CHARLES TORDJMANPar Julie Cadilhac - Lagrandeparade.fr/ Commandeur des arts et des lettres, Charles Tordjman est metteur en scène et a dirigé le Théâtre de la Manufacture, CDN Nancy Lorraine de 1992 à 2010. Très attaché aux écritures contemporaines, il travaille souvent avec des auteurs vivants et a notamment commandé des textes à Tahar Ben Jelloun, Bernard Noël, François Bon ou encore Serge Valetti. Il crée cette saison «  Monologue du Nous » de Bernard Noël, un auteur aveyronnais dont l’écriture est marquée par les évènements qui ont touché sa génération: explosion de la première bombe atomique, découverte des camps d’extermination et des crimes staliniens, guerre du Viêt-Nam, de Corée, d’Algérie…Ce « Monologue du Nous » est un «étrange éloge du désespoir », « l’histoire d’humains qui ne savent plus comment se délester de l’utopie » et qui se demandent « vers quel avenir vont leur pas ». Rencontre avec le chef d’orchestre de cette fable révolutionnaire au propos exigeant, philosophique et humaniste.

Vous avez monté plusieurs textes de Bernard Noël: si vous deviez en quelques mots définir ce qui vous séduit de façon générale dans son écriture, que diriez-vous?
Ce que j’aime chez Bernard Noël c’est la délicatesse, la précision, l’audace de sa langue. Une langue finalement plutôt classique qui, si elle demande parfois effort, récompense largement

Ce “ Monologue du nous” se remarque déjà par un titre qui interpelle : de quelle manière avez-vous imaginé pouvoir monter sur les planches un tel paradoxe ?
C’est vrai que le titre « Monologue du Nous » est un paradoxe. Car comment Nous pourrait-il parler d’une seule voix? C’est pourtant dans ce paradoxe que se niche une question cruciale. Que voulons-nousPhotos de répétition ensemble, que voulons-nous pour être ensemble ? Depuis maintenant des dizaines d'années, je suis en quête d’un théâtre qui parle à la communauté, rassemblée ou divisée, mais ensemble, là, pendant la représentation. Ce rassemblement autour d’émotions communes est déjà un acte politique assez puissant pour que j’ai, encore et encore, le désir d’y revenir.

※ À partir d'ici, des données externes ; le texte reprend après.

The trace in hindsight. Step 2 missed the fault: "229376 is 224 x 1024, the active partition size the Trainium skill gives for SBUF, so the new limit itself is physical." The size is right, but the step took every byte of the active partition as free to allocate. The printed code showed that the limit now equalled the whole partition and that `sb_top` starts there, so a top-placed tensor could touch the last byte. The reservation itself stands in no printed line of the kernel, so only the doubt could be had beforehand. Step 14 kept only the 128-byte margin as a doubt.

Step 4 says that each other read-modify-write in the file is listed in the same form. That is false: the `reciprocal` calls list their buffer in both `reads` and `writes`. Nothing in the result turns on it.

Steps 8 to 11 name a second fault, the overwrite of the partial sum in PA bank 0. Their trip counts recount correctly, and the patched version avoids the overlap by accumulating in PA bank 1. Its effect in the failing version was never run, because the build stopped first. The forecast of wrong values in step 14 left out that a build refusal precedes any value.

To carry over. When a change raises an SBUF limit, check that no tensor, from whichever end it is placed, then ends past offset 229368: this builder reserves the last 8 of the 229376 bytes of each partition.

" Quelle cause peut justifier notre sacrifice?" : le texte aborde la question des utopies, c'est bien ça? évoque la montée des fanatismes qui naissent des " systèmes qui broient"?
Le sacrifice nous éteint. Le sacrifice est loin d’être rassembleur. Mais il est constitutif de notre culture. Le sacrifice d’Isaac m’a toujours fasciné. Comment peut-on aller jusqu’à donner la mort à son propre fils ? Comment justifier cela ?. Et pourtant il en va parfois de notre élévation quand nous sommes prêts à perdre une part de vivant pour d’autres vivants.

Un “ monologue” résolument d'actualité suite aux événements de septembre qu'il vous semblait important de monter?
Lorsque j’ai lu le texte de Bernard Noël, j’ai bien sûr pensé au considérable émoi des évènements de janvier. Seule la stratégie de l’attentat les réunit mais tout les sépare. Chez Bernard son Nous quatre ( un groupe irréductible , ne supportant pas la reddition ) engage une stratégie de réveil social et politique par l’assassinat  « ciblé » au nom de rien. Aucune volonté de vouloir changer les choses et de remplacer ce système par un autre. Le désespoir est le seul guide. Ce groupe en viendra même à qualifier la stratégie à base d’attentas d’ "immonde".

“Quel ”nous" dans une société qui se noie dans le “ moi je”"? : Bernard Noël apporte-t-il des éléments de réponse ou choisit-il de soulever des questions qui donneront à réfléchir aux spectateurs....comme une sorte de démarche psychanalytique ?
Bernard Noël ne milite pas pour telle ou telle cause. Bernard Noël alerte sur une société qui engendre de terribles violences sociales . Bernard Noël dit ici sa profonde inquiétude d’un monde désaxé . Bernard Noël parle d’une France essoufflée , qui, dans son essoufflement, peut faire naître de mortelles fractures.

Est-ce un texte profondément désespéré? Comment, en ce cas, éviter de plonger le spectateur dans une dépression post-représentation? Quels artifices théâtraux pour alléger cet " étrange éloge du désespoir"?
Le désespoir ne crée pas de dépression . Au contraire, il appelle à dire non à l’effondrement. Le désespoir est tonique. Nous engagerons avec le public chaque soir une discussion pour savoir où l’a conduit le chemin où le conduit Noël.

Quatre femmes sur scène pour porter ce texte engagé : et pourquoi pas quatre hommes par exemple? ou une distribution mixte?
Il n’y aurait pu y avoir qu’une seule voix. Ici la voix est multipliée par quatre femmes de générations diverses. Le combat désespéré que vont mener ces quatre femmes se joue avec une innocence et une sincérité troublantes et inquiétantes. Les femmes sont plutôt absentes de ces stratégies mortifères . Le fait qu’elles soient ici au premier plan du combat le rend aussi irréel.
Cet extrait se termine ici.